Die Ausstellung setzt Schlaglichter auf Kunst- und Kulturgeschichte ebenso wie auf gesellschaftspolitische Themen der Gegenwart. In der bildenden Kunst spielten Hetären, Dirnen, Kurtisanen und Nackttänzerinnen lange Zeit vorrangig eine motivische Rolle, wurden allenfalls als Musen wahrgenommen. Dass Sexarbeiter*innen auch eine schöpferische, künstlerische Rolle einnehmen, ist eine Perspektive, die hier sichtbar gemacht wird. Eine Kulturgeschichte der Sexarbeit zu erzählen heißt, ein Terrain zu betreten, das von moralisierenden und hochpolitischen Diskursen durchzogen ist. Medien und Popkultur greifen bei der Darstellung von Sexarbeitenden nur zu gerne auf eindimensionale Stereotypen zurück. Die öffentliche Debatte pendelt zwischen moralischer Verurteilung und Positionen, die jede Form der Sexarbeit pauschal als Ausbeutung einstufen. Die im Kontext der Sexarbeit gebräuchlichen Begriffe spiegeln seit jeher soziale Verhältnisse, Machtstrukturen und Geschlechterordnungen wider. Während historische Bezeichnungen wie „Hure“ oder „Dirne“ primär eine moralische Stigmatisierung markierten, rückt der Begriff „Sexarbeit“ den Aspekt der Erwerbstätigkeit in den Fokus und löst diese von einer festgeschriebenen Identität. Zusammen mit Sexarbeitenden kreiert, ermöglicht die Ausstellung historische und aktuelle Einblicke in die Sexarbeit sowie Perspektiven auf Arbeits- und Menschenrechte.
Das zentrale Prinzip: Nichts über uns ohne uns!

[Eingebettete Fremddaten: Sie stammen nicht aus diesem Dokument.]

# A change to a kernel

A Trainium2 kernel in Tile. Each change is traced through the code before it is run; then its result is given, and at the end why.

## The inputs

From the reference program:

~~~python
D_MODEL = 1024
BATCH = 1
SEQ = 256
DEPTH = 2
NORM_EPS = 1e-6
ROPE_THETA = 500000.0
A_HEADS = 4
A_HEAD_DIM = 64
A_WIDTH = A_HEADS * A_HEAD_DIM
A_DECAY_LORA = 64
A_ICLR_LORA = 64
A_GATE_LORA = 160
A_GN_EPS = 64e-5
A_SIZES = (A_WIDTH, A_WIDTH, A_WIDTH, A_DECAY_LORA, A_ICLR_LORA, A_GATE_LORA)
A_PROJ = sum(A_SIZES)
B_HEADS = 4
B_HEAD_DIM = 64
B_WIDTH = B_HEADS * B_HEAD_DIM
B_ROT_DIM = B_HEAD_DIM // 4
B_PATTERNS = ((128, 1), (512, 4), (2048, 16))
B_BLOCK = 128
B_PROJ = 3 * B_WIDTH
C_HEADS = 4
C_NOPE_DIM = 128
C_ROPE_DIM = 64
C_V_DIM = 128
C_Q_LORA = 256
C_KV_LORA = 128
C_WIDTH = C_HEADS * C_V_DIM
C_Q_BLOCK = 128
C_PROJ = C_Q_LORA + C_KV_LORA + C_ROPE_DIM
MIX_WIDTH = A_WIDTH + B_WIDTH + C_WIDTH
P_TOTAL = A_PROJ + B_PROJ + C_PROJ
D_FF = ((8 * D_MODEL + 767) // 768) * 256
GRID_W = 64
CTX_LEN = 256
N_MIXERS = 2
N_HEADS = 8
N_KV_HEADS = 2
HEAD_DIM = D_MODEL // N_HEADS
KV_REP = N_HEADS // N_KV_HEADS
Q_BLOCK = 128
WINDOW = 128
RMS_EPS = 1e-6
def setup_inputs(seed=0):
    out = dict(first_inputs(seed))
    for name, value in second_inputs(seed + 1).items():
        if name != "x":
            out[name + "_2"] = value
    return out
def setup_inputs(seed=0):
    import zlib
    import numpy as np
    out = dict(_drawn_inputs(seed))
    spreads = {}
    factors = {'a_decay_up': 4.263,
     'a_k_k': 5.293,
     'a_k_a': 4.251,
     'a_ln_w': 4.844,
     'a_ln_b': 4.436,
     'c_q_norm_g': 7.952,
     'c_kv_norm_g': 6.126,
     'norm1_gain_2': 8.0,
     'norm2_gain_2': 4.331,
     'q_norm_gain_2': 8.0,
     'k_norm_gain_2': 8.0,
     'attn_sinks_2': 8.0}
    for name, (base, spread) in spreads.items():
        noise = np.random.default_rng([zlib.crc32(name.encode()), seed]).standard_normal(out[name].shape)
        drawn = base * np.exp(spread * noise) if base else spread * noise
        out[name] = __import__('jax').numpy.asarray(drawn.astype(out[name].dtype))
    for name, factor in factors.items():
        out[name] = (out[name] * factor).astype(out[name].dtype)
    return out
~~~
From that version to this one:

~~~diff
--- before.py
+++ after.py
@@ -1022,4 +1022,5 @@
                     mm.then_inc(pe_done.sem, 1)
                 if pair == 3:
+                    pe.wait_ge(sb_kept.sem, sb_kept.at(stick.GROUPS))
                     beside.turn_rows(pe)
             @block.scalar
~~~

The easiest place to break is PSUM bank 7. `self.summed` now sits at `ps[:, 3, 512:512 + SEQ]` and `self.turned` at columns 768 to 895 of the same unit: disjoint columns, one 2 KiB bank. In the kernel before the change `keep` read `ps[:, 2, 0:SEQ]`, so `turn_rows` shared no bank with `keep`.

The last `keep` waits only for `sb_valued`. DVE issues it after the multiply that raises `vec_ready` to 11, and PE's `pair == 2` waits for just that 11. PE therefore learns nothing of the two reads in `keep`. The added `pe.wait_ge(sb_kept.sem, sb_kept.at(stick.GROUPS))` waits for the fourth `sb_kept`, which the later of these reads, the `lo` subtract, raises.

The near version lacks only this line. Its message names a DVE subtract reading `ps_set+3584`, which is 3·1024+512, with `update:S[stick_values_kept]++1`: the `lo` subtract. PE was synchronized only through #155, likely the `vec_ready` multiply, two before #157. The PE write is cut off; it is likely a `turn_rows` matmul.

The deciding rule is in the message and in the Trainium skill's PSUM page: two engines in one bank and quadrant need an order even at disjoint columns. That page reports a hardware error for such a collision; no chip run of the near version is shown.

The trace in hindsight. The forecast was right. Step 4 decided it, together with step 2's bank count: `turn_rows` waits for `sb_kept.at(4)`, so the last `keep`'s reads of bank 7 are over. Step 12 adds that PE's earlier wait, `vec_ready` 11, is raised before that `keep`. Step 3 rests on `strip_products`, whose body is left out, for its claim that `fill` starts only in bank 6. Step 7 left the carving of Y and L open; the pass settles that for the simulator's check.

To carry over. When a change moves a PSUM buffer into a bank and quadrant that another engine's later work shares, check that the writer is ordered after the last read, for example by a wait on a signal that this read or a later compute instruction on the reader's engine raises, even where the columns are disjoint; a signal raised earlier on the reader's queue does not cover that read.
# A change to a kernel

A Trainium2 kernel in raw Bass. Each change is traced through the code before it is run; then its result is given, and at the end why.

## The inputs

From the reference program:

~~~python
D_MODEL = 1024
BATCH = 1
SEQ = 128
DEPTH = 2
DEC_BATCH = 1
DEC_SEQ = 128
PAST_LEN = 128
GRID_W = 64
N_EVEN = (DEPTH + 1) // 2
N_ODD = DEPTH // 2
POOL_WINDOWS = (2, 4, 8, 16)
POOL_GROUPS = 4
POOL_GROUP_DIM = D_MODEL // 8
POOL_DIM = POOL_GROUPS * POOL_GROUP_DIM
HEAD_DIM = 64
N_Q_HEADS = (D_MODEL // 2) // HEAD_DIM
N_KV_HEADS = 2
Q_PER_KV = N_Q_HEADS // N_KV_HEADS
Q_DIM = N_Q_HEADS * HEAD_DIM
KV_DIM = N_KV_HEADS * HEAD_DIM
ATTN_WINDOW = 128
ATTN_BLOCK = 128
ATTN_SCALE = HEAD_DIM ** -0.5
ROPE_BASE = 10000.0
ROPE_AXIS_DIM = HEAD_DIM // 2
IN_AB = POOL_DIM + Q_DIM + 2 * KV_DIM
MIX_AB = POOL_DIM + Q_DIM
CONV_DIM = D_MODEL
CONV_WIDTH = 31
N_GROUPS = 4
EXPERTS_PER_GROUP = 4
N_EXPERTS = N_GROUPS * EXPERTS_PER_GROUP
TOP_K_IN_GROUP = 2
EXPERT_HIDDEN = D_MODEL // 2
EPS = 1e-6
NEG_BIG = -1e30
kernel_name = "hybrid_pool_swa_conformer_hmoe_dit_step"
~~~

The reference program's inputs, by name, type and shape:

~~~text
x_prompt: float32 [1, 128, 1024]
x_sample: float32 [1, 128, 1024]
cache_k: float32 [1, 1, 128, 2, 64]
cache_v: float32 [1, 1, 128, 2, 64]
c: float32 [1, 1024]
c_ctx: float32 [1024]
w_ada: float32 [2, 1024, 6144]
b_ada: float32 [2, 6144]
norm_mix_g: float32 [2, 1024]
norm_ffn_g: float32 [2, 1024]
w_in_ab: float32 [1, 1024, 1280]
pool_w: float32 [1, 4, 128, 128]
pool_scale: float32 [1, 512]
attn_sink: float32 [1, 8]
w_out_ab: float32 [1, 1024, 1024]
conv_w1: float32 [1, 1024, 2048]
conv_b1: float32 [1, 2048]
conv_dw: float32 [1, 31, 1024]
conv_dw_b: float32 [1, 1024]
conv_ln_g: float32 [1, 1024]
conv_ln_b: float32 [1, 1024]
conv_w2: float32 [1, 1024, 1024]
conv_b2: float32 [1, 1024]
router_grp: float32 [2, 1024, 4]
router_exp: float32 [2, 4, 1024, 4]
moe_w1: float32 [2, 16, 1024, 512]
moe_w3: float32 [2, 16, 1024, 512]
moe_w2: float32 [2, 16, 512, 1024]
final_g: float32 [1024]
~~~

Die Geschichte der Sexarbeit ist geprägt von einem Wechselspiel aus Restriktion, Verfolgung, Duldung und Liberalisierung. Im 17. Jahrhundert waren Dirnen ein gängiges Motiv niederländischer Genremalerei – als Projektionsfläche erotischer Fantasien oder Spiegel moralischer Vorstellungen. Die enge Verbindung von Handel, Migration und Sexarbeit war kein Randphänomen, sondern Ausdruck struktureller Veränderungen urbaner Räume. Auch im Paris des 19. Jahrhunderts waren Kunst und Erotik eng verflochten: Von Tänzerinnen der Oper erwarteten wohlhabende Männer sexuelle Gefälligkeiten für ihr „Mäzenatentum“. Im Nachtleben der großen westlichen Metropolen entwickelte sich ab 1900 ein neuer, freiheitlicher Zeitgeist, mit dem sich Künstler*innen, Intellektuelle und die Bohème gegen die konservative Gesellschaft auflehnten. Im Berlin der 1920er Jahre, zwischen Glitzer, Rauch und Jazz, entstand ein kurzer Traum, der auch Frauen und queere Personen auf mehre Rechte hoffen ließ – bis die Nationalsozialisten diese Vielfalt gewaltsam zerstörten.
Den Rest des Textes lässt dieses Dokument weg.